You can add a document count to the training batch name or description as a way of tracking how many documents are currently awaiting training.

Adding a new document type

For classification models that have the Extensible option enabled, new document types can be added to the model's training:

  1. Create the new document type.

  2. Update the existing batch type to include the new document type.

  3. Create a folder for the document type and add sample documents.

  4. Upload the sample documents in a classification training batch for the new document type.

  5. Update the classification model configuration to enable the Marked for training setting.

    To check the classification model training is complete, ensure all batches have the status Completed Class Training. This process can take some time depending on the number of documents, pages, document quality, and system architecture.

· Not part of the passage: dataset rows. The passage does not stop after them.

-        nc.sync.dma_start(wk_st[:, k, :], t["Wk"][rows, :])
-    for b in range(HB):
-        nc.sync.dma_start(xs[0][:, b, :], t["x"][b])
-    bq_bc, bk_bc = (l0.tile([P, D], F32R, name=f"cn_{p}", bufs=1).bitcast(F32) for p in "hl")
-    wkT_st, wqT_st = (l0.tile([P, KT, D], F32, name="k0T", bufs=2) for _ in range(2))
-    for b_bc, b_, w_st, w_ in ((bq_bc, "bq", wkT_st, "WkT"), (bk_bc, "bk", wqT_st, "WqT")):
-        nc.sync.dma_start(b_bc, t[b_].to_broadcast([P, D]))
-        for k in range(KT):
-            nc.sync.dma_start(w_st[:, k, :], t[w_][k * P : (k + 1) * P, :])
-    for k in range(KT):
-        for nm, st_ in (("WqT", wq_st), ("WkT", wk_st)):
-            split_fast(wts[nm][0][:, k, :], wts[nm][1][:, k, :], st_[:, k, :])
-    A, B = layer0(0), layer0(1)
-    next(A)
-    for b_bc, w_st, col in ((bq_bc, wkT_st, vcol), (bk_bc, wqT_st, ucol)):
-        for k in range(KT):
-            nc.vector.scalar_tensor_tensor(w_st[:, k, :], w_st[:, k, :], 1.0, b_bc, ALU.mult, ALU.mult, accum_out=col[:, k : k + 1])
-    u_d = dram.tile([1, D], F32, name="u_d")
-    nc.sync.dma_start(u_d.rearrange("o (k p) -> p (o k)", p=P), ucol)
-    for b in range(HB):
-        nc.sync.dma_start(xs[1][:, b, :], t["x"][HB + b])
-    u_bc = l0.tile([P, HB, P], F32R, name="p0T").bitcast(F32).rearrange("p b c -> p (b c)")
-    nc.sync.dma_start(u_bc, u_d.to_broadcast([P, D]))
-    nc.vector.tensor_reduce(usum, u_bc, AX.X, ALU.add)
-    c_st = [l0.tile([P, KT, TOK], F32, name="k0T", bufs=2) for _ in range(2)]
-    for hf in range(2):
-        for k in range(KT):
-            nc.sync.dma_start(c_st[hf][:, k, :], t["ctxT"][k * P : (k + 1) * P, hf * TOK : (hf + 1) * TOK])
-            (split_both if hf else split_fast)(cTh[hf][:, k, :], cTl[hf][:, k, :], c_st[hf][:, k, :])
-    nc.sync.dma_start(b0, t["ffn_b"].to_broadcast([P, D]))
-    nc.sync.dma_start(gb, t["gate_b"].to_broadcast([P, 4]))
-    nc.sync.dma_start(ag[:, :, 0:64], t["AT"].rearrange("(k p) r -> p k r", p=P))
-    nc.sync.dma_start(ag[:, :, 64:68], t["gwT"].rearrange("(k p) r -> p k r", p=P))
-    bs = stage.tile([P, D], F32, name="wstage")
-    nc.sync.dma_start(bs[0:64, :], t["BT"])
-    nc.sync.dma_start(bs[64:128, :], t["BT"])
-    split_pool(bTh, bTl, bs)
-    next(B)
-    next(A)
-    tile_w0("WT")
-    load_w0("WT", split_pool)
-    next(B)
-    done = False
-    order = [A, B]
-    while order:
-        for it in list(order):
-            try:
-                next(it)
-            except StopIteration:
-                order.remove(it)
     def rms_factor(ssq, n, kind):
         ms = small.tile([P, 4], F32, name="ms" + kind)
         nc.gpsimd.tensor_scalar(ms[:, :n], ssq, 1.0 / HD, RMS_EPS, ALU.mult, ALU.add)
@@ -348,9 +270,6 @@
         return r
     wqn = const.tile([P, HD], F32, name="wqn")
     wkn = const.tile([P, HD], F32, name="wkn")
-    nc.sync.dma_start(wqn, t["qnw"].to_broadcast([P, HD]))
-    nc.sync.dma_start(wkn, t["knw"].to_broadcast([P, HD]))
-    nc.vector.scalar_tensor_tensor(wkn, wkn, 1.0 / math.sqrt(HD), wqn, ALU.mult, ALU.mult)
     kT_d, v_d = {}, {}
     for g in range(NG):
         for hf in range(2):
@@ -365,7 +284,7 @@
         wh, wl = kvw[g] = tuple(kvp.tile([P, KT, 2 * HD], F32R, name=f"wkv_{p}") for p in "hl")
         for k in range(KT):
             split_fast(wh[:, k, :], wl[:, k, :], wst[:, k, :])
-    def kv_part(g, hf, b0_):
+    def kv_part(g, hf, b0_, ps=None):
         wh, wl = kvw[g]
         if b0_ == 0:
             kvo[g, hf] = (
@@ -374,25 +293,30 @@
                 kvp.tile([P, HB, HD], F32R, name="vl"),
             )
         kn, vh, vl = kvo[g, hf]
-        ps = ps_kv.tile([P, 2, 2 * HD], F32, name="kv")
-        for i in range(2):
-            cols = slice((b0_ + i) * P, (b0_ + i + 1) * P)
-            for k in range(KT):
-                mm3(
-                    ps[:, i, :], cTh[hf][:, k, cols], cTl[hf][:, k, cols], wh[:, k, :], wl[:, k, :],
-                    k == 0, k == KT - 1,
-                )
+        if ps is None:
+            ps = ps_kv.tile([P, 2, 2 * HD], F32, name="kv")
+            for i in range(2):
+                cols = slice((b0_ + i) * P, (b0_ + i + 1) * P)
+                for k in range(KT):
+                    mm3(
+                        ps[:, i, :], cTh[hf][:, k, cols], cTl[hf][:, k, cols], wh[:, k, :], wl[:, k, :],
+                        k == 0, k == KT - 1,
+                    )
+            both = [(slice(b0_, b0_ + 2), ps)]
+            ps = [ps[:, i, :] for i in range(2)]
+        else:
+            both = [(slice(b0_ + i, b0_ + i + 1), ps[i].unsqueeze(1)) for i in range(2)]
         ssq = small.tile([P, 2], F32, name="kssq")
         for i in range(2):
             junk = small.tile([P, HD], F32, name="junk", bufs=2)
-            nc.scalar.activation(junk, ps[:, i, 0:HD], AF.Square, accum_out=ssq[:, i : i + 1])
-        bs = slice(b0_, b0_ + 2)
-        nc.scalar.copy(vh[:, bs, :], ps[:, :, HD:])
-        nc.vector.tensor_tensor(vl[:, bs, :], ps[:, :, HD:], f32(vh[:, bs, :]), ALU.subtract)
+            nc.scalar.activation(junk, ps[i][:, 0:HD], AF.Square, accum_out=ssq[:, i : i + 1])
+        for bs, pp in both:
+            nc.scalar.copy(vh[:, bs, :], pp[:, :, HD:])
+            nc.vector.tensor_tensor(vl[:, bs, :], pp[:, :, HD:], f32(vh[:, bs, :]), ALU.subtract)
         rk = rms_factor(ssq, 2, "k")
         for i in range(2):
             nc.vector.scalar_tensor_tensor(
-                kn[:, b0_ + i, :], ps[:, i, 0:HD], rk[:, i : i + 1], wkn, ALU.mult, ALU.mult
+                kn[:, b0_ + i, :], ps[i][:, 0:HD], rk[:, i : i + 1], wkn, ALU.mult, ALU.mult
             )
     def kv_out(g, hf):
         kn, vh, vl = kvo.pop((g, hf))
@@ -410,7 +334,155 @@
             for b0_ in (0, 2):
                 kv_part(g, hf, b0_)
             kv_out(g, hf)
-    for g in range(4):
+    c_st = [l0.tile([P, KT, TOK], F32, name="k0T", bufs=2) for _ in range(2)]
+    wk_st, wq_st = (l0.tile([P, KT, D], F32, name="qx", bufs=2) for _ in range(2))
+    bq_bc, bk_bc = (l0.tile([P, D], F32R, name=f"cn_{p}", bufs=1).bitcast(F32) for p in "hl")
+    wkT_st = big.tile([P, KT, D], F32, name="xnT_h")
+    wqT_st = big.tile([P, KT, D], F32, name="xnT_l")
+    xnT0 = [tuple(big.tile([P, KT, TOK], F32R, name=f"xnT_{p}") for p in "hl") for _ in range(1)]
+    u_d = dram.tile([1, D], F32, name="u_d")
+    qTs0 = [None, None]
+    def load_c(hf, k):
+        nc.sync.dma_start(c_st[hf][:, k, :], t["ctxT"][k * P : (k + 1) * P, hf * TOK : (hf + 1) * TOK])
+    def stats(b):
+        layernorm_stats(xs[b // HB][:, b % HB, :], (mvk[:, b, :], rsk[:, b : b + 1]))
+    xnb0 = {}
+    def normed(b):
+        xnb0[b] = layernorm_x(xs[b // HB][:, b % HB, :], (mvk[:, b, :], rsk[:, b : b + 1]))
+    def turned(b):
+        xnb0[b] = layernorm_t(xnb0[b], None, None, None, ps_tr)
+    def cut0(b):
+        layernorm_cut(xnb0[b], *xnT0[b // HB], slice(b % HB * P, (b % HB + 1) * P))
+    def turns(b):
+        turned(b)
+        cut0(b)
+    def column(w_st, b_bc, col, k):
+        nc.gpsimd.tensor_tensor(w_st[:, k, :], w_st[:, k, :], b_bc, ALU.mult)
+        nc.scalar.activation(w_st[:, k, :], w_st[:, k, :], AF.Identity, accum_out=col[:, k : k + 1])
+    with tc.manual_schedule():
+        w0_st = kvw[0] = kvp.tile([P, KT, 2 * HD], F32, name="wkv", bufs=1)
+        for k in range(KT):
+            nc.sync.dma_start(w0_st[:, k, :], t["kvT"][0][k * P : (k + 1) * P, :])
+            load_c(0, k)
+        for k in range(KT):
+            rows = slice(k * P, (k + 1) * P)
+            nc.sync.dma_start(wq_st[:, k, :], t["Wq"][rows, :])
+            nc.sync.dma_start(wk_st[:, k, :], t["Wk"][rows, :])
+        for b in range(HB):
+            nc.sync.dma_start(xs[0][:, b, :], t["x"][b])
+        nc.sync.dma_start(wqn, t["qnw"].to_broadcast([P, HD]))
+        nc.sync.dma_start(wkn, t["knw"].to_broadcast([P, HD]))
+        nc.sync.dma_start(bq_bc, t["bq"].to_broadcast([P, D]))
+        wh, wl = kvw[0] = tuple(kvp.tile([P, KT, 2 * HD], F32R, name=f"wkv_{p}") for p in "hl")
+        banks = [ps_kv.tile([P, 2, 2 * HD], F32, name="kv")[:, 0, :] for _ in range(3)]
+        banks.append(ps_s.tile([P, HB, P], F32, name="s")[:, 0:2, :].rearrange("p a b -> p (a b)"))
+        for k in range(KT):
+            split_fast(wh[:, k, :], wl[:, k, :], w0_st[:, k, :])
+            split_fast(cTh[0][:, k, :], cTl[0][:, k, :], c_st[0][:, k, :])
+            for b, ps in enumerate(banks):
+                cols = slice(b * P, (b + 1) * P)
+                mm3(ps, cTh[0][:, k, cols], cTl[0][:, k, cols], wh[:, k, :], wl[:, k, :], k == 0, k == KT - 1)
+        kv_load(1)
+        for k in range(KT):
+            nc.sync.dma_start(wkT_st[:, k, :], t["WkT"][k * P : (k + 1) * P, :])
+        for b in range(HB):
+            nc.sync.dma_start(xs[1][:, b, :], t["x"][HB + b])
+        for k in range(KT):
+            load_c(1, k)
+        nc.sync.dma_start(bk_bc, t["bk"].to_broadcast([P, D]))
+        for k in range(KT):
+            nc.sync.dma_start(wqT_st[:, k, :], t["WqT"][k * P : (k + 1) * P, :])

  6. Once all the training batches have completed, update the classification model to disable the Marked for training setting.

Troubleshooting training classification models

Batches stuck at Waiting for Class Training status

  • Classification is not enabled in the Configuration page of the Admin panel. For more information, see Workflow configuration.

  • The Classification Client is not installed as part of the Automated Clients. For more information, see Install Decipher Automated Clients.

  • The training document count has not been met.

  • The batch type is not correctly configured to use the classification model.

Training batches is taking longer than expected

  • The batches may have a high volume of documents or pages, which takes longer to process.

  • The training batch only contains one document.

  • The document type is not in the existing classification model, and the model is not configured with the Extensible option enabled.

Documents are not correctly recognized

  • Not enough documents were used during training.

  • The document types are too similar.

  • The document was not used during training.

  • The document quality is too low.

  • Only PDF files with vector data were used during training, leading to other data types (such as scanned data) not being recognized. Ensure sample documents contain a range of document types.

Attachments are not correctly recognized

  • Document Split Mode input, which is part of the Decipher VBO's Create Batch action, must be configured to 1 to enable document splitting. For more information, see Using the Decipher VBO.

    Alternatively, enable the Perform internal document separation option for the batch type. If this option is enabled, multi-page documents will be split into separate files. For more information, see Batch types.

  • Additional classification model training is required.

Multi-page documents are being split into single documents

  • Document Split Mode input, which is part of the Decipher VBO's Create Batch action, must be configured to 3 to prevent document splitting. For more information, see Using the Decipher VBO. In addition, ensure the Perform internal document separation option for the batch type is disabled. For more information, see Batch types. This combination of the two settings means that files will not be split or merged.

  • Additional classification model training is required.